§ **Data to use**:
--------------------------------

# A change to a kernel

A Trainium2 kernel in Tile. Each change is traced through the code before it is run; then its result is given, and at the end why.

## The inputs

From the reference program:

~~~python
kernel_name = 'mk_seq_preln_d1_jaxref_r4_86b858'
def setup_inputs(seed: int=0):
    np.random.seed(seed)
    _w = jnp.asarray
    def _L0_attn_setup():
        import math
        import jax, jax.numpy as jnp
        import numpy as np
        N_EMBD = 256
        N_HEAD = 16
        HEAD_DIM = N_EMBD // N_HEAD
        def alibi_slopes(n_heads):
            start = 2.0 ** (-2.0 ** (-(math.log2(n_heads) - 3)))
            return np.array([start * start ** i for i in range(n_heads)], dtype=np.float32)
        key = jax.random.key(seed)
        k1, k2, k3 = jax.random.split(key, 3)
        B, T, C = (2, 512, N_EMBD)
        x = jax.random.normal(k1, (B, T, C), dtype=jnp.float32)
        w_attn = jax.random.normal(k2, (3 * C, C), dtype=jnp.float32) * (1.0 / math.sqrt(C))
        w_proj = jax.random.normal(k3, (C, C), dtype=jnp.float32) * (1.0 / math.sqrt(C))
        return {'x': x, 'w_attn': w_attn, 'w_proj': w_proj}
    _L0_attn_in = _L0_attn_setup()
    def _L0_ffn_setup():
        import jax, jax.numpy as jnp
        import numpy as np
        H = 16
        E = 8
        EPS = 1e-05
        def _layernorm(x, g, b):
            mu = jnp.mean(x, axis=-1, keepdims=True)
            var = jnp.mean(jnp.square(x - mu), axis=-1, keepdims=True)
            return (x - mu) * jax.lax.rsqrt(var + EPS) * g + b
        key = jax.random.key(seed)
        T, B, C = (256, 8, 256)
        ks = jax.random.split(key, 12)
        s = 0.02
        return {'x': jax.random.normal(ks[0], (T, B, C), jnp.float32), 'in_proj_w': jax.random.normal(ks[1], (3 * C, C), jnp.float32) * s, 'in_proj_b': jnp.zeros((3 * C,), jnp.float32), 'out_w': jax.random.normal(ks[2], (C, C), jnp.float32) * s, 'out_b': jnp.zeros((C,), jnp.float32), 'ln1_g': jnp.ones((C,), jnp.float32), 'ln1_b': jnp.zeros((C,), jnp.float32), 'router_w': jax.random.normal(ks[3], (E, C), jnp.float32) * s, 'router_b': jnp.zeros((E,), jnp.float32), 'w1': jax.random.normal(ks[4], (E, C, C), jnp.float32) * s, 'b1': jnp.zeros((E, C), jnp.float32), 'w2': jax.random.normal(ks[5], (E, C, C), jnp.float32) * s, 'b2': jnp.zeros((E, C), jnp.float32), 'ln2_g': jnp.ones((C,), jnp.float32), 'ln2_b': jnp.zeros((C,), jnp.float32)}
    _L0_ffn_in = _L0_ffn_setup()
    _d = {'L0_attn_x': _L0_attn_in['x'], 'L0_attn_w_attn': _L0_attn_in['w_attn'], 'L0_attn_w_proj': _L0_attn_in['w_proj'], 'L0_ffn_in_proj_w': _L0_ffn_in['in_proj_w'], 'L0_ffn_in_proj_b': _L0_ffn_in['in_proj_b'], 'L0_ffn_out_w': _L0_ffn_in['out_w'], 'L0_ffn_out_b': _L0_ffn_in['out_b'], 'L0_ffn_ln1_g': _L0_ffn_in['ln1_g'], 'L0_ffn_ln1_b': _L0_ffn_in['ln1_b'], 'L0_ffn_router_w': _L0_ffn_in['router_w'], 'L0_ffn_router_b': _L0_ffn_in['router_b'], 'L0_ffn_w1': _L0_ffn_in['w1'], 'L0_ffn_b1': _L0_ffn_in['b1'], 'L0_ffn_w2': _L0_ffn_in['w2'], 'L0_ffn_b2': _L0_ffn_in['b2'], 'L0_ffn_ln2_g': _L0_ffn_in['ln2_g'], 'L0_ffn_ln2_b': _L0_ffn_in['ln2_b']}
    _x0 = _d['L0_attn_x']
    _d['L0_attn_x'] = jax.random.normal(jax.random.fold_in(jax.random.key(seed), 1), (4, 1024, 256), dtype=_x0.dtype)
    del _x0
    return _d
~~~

--------------------------------

What you give back should match the entries above exactly.

# A change to a kernel

A Trainium2 kernel in Tile. Each change is traced through the code before it is run; then its result is given, and at the end why.

## The inputs

From the reference program:

~~~python
kernel_name = 'mk_seq_preln_d1_jaxref_r4_86b858'
def setup_inputs(seed: int=0):
    np.random.seed(seed)
    _w = jnp.asarray
    def _L0_attn_setup():
        import math
        import jax, jax.numpy as jnp
        import numpy as np
        N_EMBD = 256
        N_HEAD = 16
        HEAD_DIM = N_EMBD // N_HEAD
        def alibi_slopes(n_heads):
            start = 2.0 ** (-2.0 ** (-(math.log2(n_heads) - 3)))
            return np.array([start * start ** i for i in range(n_heads)], dtype=np.float32)
        key = jax.random.key(seed)
        k1, k2, k3 = jax.random.split(key, 3)
        B, T, C = (2, 512, N_EMBD)
        x = jax.random.normal(k1, (B, T, C), dtype=jnp.float32)
        w_attn = jax.random.normal(k2, (3 * C, C), dtype=jnp.float32) * (1.0 / math.sqrt(C))
        w_proj = jax.random.normal(k3, (C, C), dtype=jnp.float32) * (1.0 / math.sqrt(C))
        return {'x': x, 'w_attn': w_attn, 'w_proj': w_proj}
    _L0_attn_in = _L0_attn_setup()
    def _L0_ffn_setup():
        import jax, jax.numpy as jnp
        import numpy as np
        H = 16
        E = 8
        EPS = 1e-05
        def _layernorm(x, g, b):
            mu = jnp.mean(x, axis=-1, keepdims=True)
            var = jnp.mean(jnp.square(x - mu), axis=-1, keepdims=True)
            return (x - mu) * jax.lax.rsqrt(var + EPS) * g + b
        key = jax.random.key(seed)
        T, B, C = (256, 8, 256)
        ks = jax.random.split(key, 12)
        s = 0.02
        return {'x': jax.random.normal(ks[0], (T, B, C), jnp.float32), 'in_proj_w': jax.random.normal(ks[1], (3 * C, C), jnp.float32) * s, 'in_proj_b': jnp.zeros((3 * C,), jnp.float32), 'out_w': jax.random.normal(ks[2], (C, C), jnp.float32) * s, 'out_b': jnp.zeros((C,), jnp.float32), 'ln1_g': jnp.ones((C,), jnp.float32), 'ln1_b': jnp.zeros((C,), jnp.float32), 'router_w': jax.random.normal(ks[3], (E, C), jnp.float32) * s, 'router_b': jnp.zeros((E,), jnp.float32), 'w1': jax.random.normal(ks[4], (E, C, C), jnp.float32) * s, 'b1': jnp.zeros((E, C), jnp.float32), 'w2': jax.random.normal(ks[5], (E, C, C), jnp.float32) * s, 'b2': jnp.zeros((E, C), jnp.float32), 'ln2_g': jnp.ones((C,), jnp.float32), 'ln2_b': jnp.zeros((C,), jnp.float32)}
    _L0_ffn_in = _L0_ffn_setup()
    _d = {'L0_attn_x': _L0_attn_in['x'], 'L0_attn_w_attn': _L0_attn_in['w_attn'], 'L0_attn_w_proj': _L0_attn_in['w_proj'], 'L0_ffn_in_proj_w': _L0_ffn_in['in_proj_w'], 'L0_ffn_in_proj_b': _L0_ffn_in['in_proj_b'], 'L0_ffn_out_w': _L0_ffn_in['out_w'], 'L0_ffn_out_b': _L0_ffn_in['out_b'], 'L0_ffn_ln1_g': _L0_ffn_in['ln1_g'], 'L0_ffn_ln1_b': _L0_ffn_in['ln1_b'], 'L0_ffn_router_w': _L0_ffn_in['router_w'], 'L0_ffn_router_b': _L0_ffn_in['router_b'], 'L0_ffn_w1': _L0_ffn_in['w1'], 'L0_ffn_b1': _L0_ffn_in['b1'], 'L0_ffn_w2': _L0_ffn_in['w2'], 'L0_ffn_b2': _L0_ffn_in['b2'], 'L0_ffn_ln2_g': _L0_ffn_in['ln2_g'], 'L0_ffn_ln2_b': _L0_ffn_in['ln2_b']}
    _x0 = _d['L0_attn_x']
    _d['L0_attn_x'] = jax.random.normal(jax.random.fold_in(jax.random.key(seed), 1), (4, 1024, 256), dtype=_x0.dtype)
    del _x0
    return _d
~~~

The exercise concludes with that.